Quando Ricardo se tornou o guardião real, ele e a esposa se mudaram para a França, na cidade de Ruão, em 1441. Seu primeiro menino Henrique lá nasceria e morreria em tenra idade. Lá também daria a luz ao futuro rei Eduardo IV, em 28 de abril de 1443 e foi rapidamente batizado na Igreja próxima. Acusado de ser filho ilegítimo, devido a privacidade de seu batizado e a ausência de seu pai no parto pelo primo e o irmão, foi assumido pelo duque como seu filho legítimo logo depois de nascido.

Em 1454, quando seu marido já se mostrava enfadado da influência de Edmundo Beaufort, primeiro duque de Somerset no rei, Cecília falou com a rainha consorte Margarida de Anjou em seu favor. Quando o rei ficou mentalmente instável, Ricardo foi nomeado como protetor de sua pessoa.

Quando a Guerra das Rosas irrompeu, ela rapidamente se tornou a favor da causa yorkista, e quando as terras do duque foram confiscadas, ela recebeu seiscentas libras por mês para sobreviver com os filhos.

Depois da vitória dos Iorque na Batalha de Northampton em 1460, ela se mudou com os filhos para Londres, na qual viveu com John Paston e quando seus filhos foram declarados apropriados para assumir o trono, estava para se tornar rainha até que seu marido morreu.

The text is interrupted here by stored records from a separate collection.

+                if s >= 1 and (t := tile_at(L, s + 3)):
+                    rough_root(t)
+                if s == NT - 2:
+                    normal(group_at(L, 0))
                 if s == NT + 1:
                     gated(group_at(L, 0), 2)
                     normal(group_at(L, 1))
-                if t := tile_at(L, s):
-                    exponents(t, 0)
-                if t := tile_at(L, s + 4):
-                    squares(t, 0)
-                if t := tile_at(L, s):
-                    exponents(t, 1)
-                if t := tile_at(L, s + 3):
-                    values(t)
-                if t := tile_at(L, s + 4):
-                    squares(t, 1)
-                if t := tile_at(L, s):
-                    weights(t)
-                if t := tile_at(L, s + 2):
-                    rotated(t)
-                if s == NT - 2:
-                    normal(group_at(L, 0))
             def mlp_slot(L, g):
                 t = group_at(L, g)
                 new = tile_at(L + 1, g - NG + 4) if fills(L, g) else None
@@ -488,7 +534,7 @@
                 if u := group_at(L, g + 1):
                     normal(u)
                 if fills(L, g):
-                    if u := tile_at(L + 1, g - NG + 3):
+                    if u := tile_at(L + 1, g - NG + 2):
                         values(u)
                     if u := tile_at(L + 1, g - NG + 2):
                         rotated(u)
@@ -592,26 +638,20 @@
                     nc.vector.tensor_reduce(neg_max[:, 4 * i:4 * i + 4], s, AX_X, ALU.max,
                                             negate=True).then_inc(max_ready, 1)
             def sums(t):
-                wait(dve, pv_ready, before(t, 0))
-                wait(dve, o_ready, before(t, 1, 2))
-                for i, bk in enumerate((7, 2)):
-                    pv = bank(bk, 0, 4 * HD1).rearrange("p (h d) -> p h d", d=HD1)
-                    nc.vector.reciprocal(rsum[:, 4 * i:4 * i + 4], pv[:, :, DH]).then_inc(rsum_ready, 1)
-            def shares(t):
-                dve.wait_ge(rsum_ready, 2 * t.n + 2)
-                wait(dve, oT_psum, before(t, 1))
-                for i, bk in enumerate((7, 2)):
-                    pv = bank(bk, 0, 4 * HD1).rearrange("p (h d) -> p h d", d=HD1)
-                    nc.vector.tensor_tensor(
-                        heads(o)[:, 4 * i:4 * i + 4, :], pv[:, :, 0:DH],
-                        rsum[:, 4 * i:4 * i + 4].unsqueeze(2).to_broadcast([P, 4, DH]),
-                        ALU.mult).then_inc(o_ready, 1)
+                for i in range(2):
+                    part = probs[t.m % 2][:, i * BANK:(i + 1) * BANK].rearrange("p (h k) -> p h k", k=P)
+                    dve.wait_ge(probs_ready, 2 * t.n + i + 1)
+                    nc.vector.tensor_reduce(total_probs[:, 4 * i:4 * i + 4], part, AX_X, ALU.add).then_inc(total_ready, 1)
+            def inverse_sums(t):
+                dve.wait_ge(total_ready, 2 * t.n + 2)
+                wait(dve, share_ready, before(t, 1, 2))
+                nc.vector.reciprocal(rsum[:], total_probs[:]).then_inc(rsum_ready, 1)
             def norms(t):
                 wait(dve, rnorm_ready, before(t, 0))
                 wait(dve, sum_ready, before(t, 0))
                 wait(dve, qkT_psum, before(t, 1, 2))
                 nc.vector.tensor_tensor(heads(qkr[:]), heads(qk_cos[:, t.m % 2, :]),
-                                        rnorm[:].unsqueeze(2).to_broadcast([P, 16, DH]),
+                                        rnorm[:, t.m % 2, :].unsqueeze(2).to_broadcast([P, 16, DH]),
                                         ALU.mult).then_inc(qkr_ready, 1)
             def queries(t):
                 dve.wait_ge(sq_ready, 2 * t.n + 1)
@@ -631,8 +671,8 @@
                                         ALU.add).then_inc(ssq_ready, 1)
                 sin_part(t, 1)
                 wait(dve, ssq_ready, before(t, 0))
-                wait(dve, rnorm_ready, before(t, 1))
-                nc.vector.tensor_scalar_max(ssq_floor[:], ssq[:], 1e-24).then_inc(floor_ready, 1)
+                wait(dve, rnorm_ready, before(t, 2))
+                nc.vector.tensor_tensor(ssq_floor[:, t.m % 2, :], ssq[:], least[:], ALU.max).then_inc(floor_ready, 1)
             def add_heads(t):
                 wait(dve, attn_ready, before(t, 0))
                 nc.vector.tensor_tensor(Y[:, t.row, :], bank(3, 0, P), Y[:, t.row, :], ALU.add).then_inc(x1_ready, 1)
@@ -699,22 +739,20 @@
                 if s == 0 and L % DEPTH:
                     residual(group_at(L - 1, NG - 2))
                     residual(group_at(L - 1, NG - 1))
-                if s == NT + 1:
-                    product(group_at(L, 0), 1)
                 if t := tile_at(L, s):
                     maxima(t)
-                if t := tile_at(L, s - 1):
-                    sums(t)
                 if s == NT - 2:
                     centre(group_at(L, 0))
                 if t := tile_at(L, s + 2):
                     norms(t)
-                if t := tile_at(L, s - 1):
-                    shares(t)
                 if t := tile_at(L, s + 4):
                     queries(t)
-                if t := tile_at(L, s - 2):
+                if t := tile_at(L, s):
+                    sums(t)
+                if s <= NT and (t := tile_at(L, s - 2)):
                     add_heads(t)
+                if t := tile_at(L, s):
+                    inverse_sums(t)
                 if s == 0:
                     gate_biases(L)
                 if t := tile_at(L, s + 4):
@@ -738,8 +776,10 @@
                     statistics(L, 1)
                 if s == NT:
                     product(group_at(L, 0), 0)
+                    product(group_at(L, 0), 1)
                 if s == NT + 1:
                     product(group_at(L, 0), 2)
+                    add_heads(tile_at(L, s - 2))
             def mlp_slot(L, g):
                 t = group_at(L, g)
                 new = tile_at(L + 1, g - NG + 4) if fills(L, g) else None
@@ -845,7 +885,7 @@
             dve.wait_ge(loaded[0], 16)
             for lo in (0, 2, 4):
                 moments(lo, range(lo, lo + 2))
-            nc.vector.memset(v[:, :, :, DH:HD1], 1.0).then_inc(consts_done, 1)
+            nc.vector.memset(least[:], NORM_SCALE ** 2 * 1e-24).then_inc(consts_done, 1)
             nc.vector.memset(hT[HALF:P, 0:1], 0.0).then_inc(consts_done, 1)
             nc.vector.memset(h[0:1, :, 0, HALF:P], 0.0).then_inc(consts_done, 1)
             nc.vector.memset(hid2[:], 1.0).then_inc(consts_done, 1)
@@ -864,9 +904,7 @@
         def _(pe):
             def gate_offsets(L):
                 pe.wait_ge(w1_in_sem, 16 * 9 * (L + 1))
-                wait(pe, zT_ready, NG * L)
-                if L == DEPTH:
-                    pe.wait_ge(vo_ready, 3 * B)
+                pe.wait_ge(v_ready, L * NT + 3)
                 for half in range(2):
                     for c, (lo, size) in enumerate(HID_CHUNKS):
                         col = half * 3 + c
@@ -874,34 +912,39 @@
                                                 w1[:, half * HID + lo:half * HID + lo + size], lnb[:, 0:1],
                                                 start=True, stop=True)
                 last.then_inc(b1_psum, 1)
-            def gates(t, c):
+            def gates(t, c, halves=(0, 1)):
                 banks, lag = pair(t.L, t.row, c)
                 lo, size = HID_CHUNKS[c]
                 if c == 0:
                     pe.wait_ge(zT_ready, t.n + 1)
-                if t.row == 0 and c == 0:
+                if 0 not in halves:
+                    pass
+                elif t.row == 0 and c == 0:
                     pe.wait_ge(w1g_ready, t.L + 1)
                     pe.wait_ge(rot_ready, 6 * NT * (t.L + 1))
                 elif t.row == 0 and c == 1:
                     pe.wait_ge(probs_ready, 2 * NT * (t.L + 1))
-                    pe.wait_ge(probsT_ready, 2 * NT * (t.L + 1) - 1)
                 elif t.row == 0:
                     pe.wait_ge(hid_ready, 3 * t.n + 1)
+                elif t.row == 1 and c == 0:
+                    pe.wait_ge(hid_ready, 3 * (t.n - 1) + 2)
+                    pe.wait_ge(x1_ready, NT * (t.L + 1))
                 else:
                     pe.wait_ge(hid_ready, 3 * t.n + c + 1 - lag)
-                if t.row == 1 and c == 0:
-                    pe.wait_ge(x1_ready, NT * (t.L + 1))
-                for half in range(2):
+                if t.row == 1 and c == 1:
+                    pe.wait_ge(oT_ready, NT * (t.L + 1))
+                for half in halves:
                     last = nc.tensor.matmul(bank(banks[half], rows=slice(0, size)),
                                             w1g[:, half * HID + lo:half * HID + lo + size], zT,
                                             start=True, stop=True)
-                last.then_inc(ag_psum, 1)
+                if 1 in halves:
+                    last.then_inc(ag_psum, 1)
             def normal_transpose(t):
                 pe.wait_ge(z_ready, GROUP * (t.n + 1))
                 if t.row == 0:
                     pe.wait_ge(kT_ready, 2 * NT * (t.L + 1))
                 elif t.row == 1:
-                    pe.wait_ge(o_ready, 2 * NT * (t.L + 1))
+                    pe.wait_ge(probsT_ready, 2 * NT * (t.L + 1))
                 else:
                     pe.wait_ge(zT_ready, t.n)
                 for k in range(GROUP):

Seu filho Eduardo lutou continuamente contra os lancastrianos e quando se mudou para o castelo de Baynard, seu filho derrotou a dinastia de Lancaster e se tornou rei Eduardo IV, quando passou efetivamente a ser uma rainha-mãe. No começo do reino de seu filho, ela o defendeu e determinou o escudo da família como o escudo real, mostrando que seu marido foi o rei legítimo. Quando ele se casou com Isabel Woodville, deixou que sua mãe permanecesse nos quartos da rainha enquanto ele construiu novos aposentos para a consorte

Seu sobrinho, o conde de Warwick, e seu filho mais novo Jorge, duque de Clarence, se rebelaram contra o rei, declarando que seu pai não era o duque de Iorque e sim um arqueiro francês, sendo então um filho bastardo. Cecília não deu uma declaração pública sobre isso, por ter sido acusada de adultério. Mas sempre tentou reconciliar o rei e seu irmão até quando o ápice da guerra ocorreu.

Seu filho foi destronado brevemente pelo conde de Warwick e a rainha consorte de Henrique VI, o qual durou seis meses (Outubro 1470- Abril 1471). A briga entre Eduardo IV e seu irmão nunca foi parada, terminando com a execução de Jorge em 18 de fevereiro de 1478.

Cecília faleceu em 31 de maio de 1495 e foi enterrada com o marido Ricardo em Northamptonshire.